Eine Integrationskraft ist für 140 Menschen zuständig

Die Integrationsmanager haben bisher alle Geflüchteten mit Beratungsbedarf unabhängig von ihrer Bleibeperspektive beraten. Sie unterstützen die Zuwanderer dabei, bestimmte Ziele zu erreichen, beispielsweise was ihre Sprachkompetenz, ihre Bildung oder ihre Berufstätigkeit angeht. Eine Integrationskraft war für etwa 140 Geflüchtete zuständig. Dieser Betreuungsschlüssel soll auch künftig Anwendung finden. Will heißen: Werden es wieder mehr Geflüchtete, steige auch der Personalbedarf im Integrationsmanagement wieder an, betont der Bürgermeister.

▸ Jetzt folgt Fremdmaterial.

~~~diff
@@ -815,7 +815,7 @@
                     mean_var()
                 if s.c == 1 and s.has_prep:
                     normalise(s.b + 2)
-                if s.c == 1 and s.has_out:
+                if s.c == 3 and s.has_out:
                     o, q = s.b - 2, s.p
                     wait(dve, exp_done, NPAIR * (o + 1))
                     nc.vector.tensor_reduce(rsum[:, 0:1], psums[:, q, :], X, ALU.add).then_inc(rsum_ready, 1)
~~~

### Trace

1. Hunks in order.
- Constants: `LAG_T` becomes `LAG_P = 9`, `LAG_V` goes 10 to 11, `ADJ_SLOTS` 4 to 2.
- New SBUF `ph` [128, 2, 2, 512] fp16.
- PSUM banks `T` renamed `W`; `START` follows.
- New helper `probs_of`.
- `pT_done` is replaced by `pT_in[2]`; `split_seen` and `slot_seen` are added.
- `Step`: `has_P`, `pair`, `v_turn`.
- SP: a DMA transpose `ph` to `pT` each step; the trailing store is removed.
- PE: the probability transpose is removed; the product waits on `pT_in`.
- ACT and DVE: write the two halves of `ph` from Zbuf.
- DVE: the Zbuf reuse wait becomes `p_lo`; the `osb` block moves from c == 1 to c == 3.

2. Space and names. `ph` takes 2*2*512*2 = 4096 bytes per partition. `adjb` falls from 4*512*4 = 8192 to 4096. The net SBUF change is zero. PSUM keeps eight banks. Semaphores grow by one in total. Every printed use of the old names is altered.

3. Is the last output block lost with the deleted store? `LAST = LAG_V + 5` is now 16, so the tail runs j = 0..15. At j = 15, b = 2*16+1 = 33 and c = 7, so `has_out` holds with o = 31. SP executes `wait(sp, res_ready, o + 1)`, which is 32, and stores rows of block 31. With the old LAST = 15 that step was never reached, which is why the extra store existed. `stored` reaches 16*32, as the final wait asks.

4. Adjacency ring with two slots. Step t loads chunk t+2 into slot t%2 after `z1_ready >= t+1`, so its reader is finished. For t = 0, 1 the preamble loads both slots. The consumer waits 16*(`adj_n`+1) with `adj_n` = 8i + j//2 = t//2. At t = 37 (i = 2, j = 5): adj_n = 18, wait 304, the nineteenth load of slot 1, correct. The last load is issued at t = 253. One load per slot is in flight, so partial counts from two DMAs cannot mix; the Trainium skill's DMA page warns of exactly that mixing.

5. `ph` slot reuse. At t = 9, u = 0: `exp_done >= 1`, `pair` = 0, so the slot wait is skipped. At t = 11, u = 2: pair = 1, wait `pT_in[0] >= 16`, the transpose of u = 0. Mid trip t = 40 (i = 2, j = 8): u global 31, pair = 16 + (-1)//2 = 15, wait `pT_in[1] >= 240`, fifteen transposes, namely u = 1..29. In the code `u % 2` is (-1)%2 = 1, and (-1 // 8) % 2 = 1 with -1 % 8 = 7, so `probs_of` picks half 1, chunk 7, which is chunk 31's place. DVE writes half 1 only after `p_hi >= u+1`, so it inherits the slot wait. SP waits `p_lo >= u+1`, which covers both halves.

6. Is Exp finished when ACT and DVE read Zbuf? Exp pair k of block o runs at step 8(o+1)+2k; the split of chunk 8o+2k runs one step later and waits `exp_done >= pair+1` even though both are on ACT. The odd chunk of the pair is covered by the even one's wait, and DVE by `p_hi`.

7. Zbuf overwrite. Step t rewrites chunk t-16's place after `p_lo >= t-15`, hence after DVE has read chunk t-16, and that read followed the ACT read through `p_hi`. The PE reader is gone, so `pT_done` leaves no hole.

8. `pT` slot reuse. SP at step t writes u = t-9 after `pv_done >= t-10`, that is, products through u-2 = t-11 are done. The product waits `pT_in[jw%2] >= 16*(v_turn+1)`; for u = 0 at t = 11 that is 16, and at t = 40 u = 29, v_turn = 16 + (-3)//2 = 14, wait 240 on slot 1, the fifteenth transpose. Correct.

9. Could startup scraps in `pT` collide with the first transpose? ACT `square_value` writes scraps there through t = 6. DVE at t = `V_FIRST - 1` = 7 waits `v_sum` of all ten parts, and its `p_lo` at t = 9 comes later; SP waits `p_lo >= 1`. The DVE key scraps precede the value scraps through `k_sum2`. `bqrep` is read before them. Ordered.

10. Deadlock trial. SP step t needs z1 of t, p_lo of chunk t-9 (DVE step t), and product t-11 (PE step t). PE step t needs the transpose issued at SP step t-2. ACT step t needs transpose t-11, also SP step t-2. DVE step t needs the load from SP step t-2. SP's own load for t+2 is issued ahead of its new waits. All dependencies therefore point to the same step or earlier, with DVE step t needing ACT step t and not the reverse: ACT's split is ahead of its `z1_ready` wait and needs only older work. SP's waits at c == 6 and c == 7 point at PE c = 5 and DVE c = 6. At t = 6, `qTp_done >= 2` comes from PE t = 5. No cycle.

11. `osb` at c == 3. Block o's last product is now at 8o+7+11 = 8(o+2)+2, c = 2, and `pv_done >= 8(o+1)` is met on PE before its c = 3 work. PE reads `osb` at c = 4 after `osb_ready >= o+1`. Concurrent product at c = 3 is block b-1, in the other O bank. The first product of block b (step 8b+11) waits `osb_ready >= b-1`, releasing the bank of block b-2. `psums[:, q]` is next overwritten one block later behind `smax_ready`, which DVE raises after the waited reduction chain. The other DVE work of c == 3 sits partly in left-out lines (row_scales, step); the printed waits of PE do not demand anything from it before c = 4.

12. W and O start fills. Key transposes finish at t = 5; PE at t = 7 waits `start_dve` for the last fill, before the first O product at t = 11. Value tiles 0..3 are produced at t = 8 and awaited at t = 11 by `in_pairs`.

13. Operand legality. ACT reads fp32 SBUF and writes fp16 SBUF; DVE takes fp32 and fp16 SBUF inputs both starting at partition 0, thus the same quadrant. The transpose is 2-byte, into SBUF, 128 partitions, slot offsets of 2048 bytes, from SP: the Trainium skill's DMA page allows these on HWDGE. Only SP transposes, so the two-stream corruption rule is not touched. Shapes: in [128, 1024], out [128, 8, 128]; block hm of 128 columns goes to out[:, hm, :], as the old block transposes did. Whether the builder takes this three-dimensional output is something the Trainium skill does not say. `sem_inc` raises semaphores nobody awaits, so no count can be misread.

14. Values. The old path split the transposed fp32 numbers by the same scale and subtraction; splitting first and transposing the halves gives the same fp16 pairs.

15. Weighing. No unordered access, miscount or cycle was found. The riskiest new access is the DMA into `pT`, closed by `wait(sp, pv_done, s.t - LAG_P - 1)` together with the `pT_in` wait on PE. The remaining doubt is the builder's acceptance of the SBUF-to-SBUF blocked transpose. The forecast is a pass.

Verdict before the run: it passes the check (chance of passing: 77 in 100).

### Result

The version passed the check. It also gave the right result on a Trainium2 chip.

Der Beratungszeitraum soll aber künftig auf drei, maximal vier Jahre begrenzt sein. Danach wird auf das Hilfsangebot der Regeldienste, das Jobcenter und den allgemeinen Sozialen Dienst verwiesen. Da in Zukunft vermehrt auch Geflüchtete in die Beratung des Sozialen Dienstes kommen werden, wurde dieser um fast eine volle Stelle aufgestockt – möglich macht dies ein Förderprogramm des Landkreises.